[AIM OF THE TASK] In the records below, find the line with "Is each stage" and the line with "The count of"; return exactly those lines and every line between them.

-------- AVAILABLE DATA --------

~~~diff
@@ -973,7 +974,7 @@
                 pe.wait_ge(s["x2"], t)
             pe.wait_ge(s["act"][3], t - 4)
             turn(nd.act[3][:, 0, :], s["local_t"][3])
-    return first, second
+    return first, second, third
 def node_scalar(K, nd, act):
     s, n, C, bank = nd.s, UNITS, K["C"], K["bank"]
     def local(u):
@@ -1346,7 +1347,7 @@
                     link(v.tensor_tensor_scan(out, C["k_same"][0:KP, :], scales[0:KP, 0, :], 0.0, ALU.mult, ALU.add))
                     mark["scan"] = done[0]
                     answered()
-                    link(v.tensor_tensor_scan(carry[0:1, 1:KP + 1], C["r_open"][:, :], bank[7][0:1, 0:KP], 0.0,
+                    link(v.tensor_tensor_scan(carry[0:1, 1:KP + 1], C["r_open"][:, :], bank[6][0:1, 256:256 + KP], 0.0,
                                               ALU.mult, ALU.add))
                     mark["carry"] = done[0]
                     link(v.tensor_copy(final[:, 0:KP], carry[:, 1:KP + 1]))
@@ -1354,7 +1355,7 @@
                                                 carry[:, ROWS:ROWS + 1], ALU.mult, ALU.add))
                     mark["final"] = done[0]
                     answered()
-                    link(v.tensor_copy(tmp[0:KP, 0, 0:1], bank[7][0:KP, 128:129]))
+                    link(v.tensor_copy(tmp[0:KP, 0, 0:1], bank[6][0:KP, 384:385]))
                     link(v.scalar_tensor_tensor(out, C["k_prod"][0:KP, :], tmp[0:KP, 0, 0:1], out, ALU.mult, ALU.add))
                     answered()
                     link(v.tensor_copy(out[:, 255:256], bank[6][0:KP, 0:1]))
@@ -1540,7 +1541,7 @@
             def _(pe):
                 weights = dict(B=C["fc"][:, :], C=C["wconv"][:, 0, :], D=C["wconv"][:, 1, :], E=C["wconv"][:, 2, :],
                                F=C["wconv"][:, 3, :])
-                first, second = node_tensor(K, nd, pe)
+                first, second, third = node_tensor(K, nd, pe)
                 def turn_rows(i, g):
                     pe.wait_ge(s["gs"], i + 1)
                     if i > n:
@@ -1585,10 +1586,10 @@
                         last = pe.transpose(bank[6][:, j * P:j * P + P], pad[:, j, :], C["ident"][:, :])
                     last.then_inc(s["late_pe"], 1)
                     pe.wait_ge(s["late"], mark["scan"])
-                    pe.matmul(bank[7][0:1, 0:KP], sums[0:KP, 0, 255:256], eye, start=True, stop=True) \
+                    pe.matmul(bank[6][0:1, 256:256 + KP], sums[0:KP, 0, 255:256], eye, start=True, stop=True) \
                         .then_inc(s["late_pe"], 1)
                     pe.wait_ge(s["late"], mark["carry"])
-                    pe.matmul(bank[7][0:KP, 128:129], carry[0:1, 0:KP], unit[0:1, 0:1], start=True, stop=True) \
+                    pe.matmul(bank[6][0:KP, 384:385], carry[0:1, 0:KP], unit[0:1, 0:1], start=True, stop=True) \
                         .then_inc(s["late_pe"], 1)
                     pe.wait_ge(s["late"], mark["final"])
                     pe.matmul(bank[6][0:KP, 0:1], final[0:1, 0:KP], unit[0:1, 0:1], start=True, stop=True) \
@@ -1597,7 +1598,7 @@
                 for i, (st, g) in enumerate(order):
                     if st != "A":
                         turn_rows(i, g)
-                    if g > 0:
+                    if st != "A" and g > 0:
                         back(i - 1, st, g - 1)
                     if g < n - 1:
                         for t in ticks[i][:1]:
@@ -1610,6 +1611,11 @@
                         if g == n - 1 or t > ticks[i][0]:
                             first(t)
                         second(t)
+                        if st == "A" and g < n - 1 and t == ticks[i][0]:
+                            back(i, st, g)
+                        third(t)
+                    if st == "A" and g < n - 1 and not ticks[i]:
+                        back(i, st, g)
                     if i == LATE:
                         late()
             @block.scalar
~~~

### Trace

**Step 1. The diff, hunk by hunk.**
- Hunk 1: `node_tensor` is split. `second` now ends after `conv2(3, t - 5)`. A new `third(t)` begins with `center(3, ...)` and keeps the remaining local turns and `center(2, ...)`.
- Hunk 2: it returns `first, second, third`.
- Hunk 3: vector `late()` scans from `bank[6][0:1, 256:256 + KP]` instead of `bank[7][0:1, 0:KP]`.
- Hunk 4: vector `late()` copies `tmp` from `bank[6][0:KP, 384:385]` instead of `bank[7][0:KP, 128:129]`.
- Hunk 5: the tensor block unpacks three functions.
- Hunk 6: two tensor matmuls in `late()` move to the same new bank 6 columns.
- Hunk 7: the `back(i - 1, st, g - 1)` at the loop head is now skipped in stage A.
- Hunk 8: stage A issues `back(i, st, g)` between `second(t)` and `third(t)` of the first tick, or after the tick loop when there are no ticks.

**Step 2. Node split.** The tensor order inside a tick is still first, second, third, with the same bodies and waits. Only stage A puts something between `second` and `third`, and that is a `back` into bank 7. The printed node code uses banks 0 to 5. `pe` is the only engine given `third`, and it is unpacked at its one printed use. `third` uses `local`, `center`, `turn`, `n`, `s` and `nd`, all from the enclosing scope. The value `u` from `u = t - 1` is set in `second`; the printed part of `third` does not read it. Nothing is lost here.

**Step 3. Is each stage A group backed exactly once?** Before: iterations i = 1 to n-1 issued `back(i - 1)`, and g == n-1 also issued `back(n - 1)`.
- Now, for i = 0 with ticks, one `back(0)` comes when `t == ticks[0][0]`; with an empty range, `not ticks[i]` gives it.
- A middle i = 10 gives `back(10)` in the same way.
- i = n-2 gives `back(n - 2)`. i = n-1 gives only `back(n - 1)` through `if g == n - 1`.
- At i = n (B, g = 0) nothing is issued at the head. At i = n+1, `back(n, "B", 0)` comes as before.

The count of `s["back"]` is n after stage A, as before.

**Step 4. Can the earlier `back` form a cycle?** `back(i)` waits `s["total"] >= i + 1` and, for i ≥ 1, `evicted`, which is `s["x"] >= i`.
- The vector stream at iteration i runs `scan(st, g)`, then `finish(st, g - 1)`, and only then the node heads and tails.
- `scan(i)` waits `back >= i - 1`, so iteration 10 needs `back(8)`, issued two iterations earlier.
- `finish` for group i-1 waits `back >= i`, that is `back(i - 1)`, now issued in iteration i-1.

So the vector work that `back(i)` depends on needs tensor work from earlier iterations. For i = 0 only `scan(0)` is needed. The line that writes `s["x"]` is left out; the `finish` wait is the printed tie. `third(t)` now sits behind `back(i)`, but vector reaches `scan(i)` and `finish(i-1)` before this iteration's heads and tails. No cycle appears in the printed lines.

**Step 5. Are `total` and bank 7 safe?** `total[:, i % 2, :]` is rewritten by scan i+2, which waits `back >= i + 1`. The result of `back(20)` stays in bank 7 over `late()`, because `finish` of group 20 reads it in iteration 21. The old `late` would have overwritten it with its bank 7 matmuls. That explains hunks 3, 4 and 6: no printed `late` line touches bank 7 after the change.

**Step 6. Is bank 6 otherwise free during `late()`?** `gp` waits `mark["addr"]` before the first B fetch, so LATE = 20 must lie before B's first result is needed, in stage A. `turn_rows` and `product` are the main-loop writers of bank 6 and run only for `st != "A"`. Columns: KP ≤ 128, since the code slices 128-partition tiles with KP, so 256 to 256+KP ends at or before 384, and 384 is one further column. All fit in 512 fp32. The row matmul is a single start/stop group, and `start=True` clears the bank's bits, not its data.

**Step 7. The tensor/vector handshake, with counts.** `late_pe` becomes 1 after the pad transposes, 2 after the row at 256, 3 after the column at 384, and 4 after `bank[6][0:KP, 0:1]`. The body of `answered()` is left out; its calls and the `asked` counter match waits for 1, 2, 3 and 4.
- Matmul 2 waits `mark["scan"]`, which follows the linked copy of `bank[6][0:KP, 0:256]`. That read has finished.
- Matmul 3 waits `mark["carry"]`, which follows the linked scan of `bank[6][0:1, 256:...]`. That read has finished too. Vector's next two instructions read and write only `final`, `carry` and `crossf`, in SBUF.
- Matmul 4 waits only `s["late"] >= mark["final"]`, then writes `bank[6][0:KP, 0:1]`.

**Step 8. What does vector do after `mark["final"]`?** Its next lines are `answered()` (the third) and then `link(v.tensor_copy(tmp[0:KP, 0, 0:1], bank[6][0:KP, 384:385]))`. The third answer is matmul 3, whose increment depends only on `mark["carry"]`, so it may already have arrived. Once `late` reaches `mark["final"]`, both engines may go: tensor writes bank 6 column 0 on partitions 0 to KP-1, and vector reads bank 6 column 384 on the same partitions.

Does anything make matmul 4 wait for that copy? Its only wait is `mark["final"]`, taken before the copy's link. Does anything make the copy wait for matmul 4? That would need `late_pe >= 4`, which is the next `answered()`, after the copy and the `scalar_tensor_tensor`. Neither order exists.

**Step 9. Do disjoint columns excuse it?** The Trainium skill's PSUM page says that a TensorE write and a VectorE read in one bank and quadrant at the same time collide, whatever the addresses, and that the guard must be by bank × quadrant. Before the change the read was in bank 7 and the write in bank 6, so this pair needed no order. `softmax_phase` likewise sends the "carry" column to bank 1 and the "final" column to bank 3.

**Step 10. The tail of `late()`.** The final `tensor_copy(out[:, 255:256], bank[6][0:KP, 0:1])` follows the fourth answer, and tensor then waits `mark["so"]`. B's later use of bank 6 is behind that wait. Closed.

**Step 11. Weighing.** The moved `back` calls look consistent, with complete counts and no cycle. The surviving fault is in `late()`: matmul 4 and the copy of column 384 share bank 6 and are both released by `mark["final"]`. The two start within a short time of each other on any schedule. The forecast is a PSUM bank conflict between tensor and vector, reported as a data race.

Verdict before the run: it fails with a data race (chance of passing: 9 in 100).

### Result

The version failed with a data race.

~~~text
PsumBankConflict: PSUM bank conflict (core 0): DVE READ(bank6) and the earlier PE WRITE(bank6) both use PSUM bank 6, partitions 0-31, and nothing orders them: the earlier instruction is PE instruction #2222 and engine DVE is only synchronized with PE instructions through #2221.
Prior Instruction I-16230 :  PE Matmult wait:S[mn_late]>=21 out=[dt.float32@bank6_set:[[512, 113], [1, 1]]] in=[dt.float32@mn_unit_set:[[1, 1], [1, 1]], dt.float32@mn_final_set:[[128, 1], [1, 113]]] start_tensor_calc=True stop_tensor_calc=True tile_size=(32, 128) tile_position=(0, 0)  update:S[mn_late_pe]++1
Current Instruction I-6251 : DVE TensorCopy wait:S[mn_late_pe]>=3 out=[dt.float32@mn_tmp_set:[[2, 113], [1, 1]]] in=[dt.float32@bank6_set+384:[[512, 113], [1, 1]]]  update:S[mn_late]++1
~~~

--------

[EXERCISE SOLUTION]
**Step 3. Is each stage A group backed exactly once?** Before: iterations i = 1 to n-1 issued `back(i - 1)`, and g == n-1 also issued `back(n - 1)`.
- Now, for i = 0 with ticks, one `back(0)` comes when `t == ticks[0][0]`; with an empty range, `not ticks[i]` gives it.
- A middle i = 10 gives `back(10)` in the same way.
- i = n-2 gives `back(n - 2)`. i = n-1 gives only `back(n - 1)` through `if g == n - 1`.
- At i = n (B, g = 0) nothing is issued at the head. At i = n+1, `back(n, "B", 0)` comes as before.

The count of `s["back"]` is n after stage A, as before.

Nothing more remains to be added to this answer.